La loi de 1967 sur l’avortement dispose qu’une grossesse peut être légalement interrompue jusqu’à la vingt-quatrième semaine de grossesse au Royaume-Uni. Poursuivie en vertu de l’article 58 du Offences Against the Person Act 1861, qui régit les atteintes à la personne, et accusée d’avoir pris des médicaments ou utilisé des instruments pour obtenir un avortement, Carla Foster était enceinte de 32 à 34 semaines, lorsqu’elle a contacté le British Pregnancy Advice Services (BPAS) dans le cadre du programme « pilules par la poste », mis en place pendant la pandémie de Covid-19.

Selon le tribunal, Mme Foster a menti au BPAS sur « l’état d’avancement » de sa grossesse, le service fournissant des pilules abortives après une consultation à distance pour des grossesses allant jusqu’à dix semaines. Le BPAS lui a fait parvenir un comprimé de mifépristone et quatre de misoprostol : les deux médicaments utilisés ensemble constituent la pilule abortive. Elle a pris un comprimé de mifépristone le 9 mai et les quatre comprimés de misoprostol à 13 heures, le 11 mai 2020. Mais trois heures plus tard, elle a appelé les urgences.

L’autopsie du bébé mort-né a révélé que la cause du décès était l’utilisation par la mère de médicaments abortifs.

« Un acte délibéré »

Dans son réquisitoire, le procureur Robert Price a déclaré que Carla Foster avait « illégalement provoqué l’avortement de l’enfant qu’elle portait en prenant des médicaments abortifs qu’elle avait obtenus en fournissant de fausses informations à un service de grossesse ». « Le ministère public estime que la prise de médicaments était un acte délibéré. Son intention était de se faire avorter. »

Lors de son procès, il a été établi que Mme Foster avait eu des relations avec deux hommes autres que son ancien compagnon et avait découvert à la fin de 2019 qu’elle était enceinte, sans savoir qui était le père. Selon le site du Stoke Sentinel, le quotidien local qui a suivi l’affaire, elle a voulu cacher sa grossesse et elle a effectué des recherches sur Internet sur les moyens d’y mettre un terme.
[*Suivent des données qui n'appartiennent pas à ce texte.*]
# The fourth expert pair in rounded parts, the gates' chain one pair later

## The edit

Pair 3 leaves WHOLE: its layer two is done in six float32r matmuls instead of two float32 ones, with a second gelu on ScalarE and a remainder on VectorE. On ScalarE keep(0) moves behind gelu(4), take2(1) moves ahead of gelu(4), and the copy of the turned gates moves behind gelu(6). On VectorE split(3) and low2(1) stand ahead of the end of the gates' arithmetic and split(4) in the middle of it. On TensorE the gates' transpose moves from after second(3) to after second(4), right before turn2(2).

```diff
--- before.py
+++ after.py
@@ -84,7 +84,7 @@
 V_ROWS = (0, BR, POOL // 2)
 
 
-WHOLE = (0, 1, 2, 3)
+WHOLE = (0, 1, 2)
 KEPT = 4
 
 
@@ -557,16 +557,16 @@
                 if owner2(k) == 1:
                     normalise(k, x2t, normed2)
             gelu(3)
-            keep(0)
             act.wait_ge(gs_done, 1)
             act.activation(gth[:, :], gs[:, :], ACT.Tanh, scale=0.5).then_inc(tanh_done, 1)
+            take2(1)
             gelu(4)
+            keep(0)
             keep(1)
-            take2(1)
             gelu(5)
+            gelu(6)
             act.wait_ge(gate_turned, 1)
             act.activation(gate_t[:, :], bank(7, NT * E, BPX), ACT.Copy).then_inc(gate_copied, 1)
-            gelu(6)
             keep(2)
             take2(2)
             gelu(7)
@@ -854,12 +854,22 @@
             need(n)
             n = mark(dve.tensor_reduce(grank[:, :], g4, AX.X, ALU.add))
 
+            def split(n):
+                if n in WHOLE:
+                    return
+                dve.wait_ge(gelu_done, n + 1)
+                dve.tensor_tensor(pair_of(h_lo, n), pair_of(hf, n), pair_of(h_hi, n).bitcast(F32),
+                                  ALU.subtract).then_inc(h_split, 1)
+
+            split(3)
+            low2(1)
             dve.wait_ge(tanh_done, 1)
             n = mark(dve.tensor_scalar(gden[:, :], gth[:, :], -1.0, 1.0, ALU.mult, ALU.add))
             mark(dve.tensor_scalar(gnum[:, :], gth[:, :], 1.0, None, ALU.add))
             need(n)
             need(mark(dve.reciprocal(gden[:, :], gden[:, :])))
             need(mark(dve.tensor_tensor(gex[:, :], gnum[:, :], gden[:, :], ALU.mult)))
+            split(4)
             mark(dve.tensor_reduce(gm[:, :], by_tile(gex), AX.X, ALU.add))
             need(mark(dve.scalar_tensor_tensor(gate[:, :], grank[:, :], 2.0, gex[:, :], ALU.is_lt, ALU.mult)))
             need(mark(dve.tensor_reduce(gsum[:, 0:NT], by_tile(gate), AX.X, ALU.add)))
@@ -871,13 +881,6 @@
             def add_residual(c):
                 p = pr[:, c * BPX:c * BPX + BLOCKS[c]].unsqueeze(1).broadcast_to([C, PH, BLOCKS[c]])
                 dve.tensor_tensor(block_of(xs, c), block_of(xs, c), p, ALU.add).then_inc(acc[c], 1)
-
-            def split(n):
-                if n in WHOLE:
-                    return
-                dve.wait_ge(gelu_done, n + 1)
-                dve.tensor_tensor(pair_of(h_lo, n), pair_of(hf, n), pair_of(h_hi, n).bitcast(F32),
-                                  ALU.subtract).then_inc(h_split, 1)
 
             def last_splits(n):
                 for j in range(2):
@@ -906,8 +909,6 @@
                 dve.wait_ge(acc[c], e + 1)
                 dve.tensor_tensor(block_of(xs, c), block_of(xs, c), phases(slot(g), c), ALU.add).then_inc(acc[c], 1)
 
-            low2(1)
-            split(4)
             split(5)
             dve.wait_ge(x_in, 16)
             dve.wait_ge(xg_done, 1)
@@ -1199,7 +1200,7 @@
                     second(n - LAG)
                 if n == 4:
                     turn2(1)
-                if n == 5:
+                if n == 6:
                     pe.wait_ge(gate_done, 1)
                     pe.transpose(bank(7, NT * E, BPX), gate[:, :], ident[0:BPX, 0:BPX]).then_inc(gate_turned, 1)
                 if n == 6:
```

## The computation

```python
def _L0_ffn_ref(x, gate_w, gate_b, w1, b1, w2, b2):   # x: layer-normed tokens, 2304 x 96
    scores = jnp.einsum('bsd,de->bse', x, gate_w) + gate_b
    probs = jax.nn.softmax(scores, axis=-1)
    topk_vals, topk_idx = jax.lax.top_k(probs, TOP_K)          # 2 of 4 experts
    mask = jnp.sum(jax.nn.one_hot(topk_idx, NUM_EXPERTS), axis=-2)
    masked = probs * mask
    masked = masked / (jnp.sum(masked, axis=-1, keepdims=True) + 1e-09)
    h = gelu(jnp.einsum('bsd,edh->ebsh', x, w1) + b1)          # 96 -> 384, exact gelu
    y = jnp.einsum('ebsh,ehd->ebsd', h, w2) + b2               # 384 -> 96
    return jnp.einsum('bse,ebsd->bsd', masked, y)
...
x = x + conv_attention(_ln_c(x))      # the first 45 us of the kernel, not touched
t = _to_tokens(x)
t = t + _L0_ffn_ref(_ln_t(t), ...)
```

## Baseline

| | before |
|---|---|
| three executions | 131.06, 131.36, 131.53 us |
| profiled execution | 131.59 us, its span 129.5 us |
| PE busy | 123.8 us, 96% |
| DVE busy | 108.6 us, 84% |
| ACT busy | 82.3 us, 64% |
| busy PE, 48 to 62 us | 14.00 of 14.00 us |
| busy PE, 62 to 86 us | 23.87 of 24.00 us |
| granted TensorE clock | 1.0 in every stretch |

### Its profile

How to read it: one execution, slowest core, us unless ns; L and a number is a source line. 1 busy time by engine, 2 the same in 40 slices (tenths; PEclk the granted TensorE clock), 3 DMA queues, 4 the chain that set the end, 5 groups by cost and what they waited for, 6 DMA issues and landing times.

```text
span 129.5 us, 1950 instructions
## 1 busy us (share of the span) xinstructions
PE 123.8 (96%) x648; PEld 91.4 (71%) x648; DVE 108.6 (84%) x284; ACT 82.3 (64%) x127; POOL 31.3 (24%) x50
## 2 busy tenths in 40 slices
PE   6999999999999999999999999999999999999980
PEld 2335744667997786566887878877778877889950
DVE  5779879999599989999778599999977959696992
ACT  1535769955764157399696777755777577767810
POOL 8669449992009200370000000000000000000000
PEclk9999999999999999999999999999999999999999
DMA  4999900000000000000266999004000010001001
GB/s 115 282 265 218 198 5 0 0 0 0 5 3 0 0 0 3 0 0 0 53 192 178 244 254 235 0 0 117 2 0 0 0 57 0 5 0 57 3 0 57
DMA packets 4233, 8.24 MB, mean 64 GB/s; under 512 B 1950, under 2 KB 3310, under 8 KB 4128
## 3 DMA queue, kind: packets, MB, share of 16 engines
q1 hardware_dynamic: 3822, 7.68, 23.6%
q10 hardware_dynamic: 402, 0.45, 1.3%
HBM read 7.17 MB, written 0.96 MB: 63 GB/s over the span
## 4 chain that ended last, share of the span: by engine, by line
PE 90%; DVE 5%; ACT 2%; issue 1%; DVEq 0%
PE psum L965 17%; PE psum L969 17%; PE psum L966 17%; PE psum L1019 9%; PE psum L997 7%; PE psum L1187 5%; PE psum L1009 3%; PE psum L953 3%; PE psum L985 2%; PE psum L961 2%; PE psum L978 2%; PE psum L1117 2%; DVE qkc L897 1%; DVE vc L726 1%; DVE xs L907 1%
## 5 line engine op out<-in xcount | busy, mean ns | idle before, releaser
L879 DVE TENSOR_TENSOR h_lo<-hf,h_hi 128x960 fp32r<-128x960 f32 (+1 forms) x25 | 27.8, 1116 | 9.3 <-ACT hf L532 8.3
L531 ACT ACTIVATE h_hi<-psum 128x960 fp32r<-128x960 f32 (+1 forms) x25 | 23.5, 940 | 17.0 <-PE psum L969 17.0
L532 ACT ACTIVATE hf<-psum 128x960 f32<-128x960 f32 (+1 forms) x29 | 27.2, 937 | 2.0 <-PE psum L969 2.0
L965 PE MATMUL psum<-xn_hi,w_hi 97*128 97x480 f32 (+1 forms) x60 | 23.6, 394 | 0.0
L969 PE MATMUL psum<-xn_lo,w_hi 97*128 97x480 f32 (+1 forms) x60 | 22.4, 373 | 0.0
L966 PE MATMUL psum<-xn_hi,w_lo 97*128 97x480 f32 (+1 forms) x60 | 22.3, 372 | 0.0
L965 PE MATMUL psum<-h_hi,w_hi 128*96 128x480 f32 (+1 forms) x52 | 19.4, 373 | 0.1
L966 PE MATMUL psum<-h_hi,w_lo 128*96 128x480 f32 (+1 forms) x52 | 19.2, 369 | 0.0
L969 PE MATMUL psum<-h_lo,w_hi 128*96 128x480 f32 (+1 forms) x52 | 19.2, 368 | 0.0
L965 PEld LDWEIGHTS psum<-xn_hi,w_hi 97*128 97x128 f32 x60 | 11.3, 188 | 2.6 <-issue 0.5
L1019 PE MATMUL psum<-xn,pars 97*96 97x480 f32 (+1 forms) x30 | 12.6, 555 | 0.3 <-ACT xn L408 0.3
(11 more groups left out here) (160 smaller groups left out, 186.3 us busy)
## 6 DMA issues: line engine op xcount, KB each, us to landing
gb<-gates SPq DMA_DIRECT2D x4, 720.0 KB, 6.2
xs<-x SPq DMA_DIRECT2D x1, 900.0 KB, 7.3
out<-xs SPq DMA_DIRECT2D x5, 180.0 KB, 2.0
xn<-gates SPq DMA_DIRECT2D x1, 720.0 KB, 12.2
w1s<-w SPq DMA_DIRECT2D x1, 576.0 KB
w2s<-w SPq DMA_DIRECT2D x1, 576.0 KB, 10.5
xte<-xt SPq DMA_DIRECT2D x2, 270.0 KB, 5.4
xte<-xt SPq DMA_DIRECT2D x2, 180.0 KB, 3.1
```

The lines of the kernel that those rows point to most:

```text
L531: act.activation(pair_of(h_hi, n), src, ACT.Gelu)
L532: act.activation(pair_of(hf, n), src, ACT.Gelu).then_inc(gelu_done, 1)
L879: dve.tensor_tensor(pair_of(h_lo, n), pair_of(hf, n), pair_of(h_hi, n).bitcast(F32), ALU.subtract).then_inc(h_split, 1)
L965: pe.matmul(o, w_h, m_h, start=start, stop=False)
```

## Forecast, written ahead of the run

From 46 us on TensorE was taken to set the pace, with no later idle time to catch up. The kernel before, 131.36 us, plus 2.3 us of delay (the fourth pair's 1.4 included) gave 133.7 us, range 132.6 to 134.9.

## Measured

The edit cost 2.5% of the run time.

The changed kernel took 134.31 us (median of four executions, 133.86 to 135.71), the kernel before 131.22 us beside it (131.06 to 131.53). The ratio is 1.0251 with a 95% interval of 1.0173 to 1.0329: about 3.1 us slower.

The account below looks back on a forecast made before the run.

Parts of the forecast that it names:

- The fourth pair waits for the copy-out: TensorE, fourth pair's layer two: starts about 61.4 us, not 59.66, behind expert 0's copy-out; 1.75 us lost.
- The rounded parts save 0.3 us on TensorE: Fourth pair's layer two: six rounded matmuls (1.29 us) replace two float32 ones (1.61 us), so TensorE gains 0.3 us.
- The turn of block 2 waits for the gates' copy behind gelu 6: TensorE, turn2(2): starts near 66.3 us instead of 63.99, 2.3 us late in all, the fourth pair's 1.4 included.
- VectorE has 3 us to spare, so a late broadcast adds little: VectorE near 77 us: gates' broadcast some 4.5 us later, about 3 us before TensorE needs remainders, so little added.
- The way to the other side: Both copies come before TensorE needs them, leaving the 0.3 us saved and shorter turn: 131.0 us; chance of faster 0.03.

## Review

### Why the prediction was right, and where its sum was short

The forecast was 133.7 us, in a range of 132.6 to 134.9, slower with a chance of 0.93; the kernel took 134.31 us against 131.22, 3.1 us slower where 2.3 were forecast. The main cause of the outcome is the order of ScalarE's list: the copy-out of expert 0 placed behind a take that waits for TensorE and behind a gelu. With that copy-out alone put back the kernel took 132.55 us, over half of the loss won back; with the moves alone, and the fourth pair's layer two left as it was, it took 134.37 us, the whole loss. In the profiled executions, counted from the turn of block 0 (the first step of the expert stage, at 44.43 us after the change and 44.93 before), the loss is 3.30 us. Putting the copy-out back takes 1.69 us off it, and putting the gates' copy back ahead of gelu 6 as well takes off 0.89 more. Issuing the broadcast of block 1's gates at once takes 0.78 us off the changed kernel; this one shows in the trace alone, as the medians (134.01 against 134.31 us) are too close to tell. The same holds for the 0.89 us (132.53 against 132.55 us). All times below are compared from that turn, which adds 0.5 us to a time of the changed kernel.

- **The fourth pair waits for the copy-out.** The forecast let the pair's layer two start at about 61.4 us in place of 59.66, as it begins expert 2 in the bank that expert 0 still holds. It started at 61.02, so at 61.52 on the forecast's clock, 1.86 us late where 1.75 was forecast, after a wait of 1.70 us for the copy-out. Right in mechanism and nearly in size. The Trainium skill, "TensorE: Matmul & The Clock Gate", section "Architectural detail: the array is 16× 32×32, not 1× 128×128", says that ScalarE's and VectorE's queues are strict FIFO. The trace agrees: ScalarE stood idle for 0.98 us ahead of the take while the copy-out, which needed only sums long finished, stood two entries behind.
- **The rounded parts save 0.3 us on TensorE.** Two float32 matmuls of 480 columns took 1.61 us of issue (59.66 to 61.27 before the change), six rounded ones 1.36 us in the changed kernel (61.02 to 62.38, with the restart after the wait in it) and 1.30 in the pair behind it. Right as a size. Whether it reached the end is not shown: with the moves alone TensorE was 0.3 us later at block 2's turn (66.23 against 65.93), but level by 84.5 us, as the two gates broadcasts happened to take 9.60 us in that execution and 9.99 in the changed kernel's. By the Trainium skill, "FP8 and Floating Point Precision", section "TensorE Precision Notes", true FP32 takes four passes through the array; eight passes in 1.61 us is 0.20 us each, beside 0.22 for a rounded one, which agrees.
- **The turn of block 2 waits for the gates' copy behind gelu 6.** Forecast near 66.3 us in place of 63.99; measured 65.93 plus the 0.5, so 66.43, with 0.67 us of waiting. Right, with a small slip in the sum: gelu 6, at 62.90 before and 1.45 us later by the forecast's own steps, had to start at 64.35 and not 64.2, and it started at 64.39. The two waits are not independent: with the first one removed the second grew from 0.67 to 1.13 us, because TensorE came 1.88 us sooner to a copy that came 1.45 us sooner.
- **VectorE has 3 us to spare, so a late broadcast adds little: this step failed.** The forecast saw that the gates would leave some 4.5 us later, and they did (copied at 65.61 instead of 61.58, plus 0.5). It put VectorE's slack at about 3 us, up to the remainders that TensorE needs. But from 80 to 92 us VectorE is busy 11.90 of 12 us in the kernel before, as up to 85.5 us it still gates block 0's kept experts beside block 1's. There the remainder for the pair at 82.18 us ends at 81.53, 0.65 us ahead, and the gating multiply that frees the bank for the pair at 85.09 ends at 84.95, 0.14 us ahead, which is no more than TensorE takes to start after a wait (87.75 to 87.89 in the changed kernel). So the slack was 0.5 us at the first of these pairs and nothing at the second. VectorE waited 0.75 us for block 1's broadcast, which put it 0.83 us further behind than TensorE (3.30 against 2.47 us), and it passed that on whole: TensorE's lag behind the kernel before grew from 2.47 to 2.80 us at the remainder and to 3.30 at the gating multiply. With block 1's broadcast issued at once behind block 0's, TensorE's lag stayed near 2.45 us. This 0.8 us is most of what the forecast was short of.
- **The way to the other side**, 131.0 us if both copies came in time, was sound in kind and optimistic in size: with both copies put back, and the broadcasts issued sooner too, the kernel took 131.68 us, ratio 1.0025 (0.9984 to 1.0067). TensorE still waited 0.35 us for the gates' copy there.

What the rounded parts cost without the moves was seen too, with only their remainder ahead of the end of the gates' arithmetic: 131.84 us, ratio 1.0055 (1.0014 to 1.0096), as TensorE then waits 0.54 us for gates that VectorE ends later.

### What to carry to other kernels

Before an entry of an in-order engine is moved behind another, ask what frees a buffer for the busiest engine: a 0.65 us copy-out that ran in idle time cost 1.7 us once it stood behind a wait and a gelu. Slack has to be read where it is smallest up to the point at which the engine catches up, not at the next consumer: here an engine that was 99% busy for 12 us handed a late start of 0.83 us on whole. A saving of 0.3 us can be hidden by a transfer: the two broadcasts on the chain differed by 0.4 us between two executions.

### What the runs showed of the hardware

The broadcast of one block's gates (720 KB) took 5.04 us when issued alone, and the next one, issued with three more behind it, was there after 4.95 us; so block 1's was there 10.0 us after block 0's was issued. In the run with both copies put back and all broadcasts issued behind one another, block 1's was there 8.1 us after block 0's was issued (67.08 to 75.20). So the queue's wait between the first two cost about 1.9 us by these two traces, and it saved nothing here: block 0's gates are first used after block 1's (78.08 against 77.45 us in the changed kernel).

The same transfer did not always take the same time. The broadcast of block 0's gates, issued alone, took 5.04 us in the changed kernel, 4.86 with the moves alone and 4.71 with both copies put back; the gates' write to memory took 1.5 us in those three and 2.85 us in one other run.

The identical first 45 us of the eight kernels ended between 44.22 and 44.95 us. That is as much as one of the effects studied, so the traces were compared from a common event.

Selon le procureur, Mme Foster a continué à faire des recherches sur Internet depuis son lit d’hôpital, notamment « Puis-je avoir des problèmes avec la police pour avoir pris des pilules abortives ? » et « Pourrais-je aller en prison pour avoir avorté à 30 semaines de grossesse ? ».

Des professionnels de la santé, dont le Royal College of Obstetricians and Gynaecologists, le président de la Faculty of Public Health et le National Institute for Health and Clinical Excellence, ont signé une lettre demandant au juge de faire preuve de clémence. Ils ont fait valoir que l’emprisonnement de Mme Foster dissuaderait d’autres femmes d’avoir recours à leurs services ou d’être franches avec les médecins.

Dans sa décision, le juge Edward Pepperall a critiqué ces interventions, rappelant que son « devoir en tant que juge est d’appliquer la loi telle que prévu par le Parlement. Je n’accepte pas [l’idée] que l’emprisonnement dissuade les femmes et les filles de demander légalement des soins dans la limite de 24 semaines. »

Appels à réformer la loi

Avant sa condamnation Carla Foster a écrit sur Facebook : « Personne n’a le droit de vous juger car personne ne sait ce que vous avez vécu. Ils ont peut-être entendu des histoires, mais ils n’ont pas ressenti ce que tu as ressenti dans ton cœur. »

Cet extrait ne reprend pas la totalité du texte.